Once you reach the line containing "if 0 <= p - 1" in the data below, restate each line word for word up to and including the one containing "step 13 corrected.".

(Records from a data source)
=-=-=
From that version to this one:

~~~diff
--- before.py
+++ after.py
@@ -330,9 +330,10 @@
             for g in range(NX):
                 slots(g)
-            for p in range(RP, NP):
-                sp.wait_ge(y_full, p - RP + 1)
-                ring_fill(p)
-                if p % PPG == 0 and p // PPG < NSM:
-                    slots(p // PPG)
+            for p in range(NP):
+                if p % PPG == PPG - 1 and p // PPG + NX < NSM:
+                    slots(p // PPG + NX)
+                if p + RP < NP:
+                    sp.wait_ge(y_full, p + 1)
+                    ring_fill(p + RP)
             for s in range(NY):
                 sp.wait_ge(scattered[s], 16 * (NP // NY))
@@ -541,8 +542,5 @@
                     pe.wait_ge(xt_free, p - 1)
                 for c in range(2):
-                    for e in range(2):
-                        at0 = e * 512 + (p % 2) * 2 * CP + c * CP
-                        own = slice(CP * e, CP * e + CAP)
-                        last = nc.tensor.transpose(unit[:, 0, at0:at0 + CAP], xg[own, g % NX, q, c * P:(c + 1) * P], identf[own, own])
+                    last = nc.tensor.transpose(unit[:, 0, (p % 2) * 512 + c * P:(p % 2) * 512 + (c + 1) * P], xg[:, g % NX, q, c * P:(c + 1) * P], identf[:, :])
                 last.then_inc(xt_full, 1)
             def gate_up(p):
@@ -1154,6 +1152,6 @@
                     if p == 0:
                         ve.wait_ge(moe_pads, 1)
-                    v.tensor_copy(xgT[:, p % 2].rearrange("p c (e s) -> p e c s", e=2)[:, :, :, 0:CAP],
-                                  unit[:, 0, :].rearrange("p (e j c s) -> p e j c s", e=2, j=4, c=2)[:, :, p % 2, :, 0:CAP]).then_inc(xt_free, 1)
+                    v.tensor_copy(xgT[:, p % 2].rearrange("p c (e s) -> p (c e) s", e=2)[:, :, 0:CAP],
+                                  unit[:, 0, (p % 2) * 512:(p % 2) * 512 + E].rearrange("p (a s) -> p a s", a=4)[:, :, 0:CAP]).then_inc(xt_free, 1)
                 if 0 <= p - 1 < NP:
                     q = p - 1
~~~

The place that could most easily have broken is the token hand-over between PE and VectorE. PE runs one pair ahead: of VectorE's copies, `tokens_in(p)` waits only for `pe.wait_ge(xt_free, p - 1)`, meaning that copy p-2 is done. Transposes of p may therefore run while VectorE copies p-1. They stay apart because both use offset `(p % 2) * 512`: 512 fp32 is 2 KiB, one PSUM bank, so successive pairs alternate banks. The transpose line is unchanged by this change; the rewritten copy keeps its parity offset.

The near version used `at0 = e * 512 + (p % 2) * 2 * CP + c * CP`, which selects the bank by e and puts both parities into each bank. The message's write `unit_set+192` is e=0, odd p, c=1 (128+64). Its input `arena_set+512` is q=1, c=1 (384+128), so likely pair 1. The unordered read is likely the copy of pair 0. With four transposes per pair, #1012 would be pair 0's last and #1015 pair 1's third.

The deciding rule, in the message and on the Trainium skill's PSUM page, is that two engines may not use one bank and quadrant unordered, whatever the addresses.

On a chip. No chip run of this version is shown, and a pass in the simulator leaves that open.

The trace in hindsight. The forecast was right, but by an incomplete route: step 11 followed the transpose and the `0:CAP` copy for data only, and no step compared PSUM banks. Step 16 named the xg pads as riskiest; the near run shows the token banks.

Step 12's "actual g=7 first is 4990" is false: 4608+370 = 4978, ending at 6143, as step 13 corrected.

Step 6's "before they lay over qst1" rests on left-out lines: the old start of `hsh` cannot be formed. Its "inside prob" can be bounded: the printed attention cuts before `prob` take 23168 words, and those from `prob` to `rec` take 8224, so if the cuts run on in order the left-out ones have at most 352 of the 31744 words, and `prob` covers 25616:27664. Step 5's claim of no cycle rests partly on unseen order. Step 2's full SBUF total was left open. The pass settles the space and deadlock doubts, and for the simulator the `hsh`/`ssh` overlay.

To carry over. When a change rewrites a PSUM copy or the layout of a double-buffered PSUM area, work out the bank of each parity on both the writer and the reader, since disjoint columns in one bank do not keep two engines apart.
=-=-=
Answer below
                 if 0 <= p - 1 < NP:
                     q = p - 1
~~~

The place that could most easily have broken is the token hand-over between PE and VectorE. PE runs one pair ahead: of VectorE's copies, `tokens_in(p)` waits only for `pe.wait_ge(xt_free, p - 1)`, meaning that copy p-2 is done. Transposes of p may therefore run while VectorE copies p-1. They stay apart because both use offset `(p % 2) * 512`: 512 fp32 is 2 KiB, one PSUM bank, so successive pairs alternate banks. The transpose line is unchanged by this change; the rewritten copy keeps its parity offset.

The near version used `at0 = e * 512 + (p % 2) * 2 * CP + c * CP`, which selects the bank by e and puts both parities into each bank. The message's write `unit_set+192` is e=0, odd p, c=1 (128+64). Its input `arena_set+512` is q=1, c=1 (384+128), so likely pair 1. The unordered read is likely the copy of pair 0. With four transposes per pair, #1012 would be pair 0's last and #1015 pair 1's third.

The deciding rule, in the message and on the Trainium skill's PSUM page, is that two engines may not use one bank and quadrant unordered, whatever the addresses.

On a chip. No chip run of this version is shown, and a pass in the simulator leaves that open.

The trace in hindsight. The forecast was right, but by an incomplete route: step 11 followed the transpose and the `0:CAP` copy for data only, and no step compared PSUM banks. Step 16 named the xg pads as riskiest; the near run shows the token banks.

Step 12's "actual g=7 first is 4990" is false: 4608+370 = 4978, ending at 6143, as step 13 corrected.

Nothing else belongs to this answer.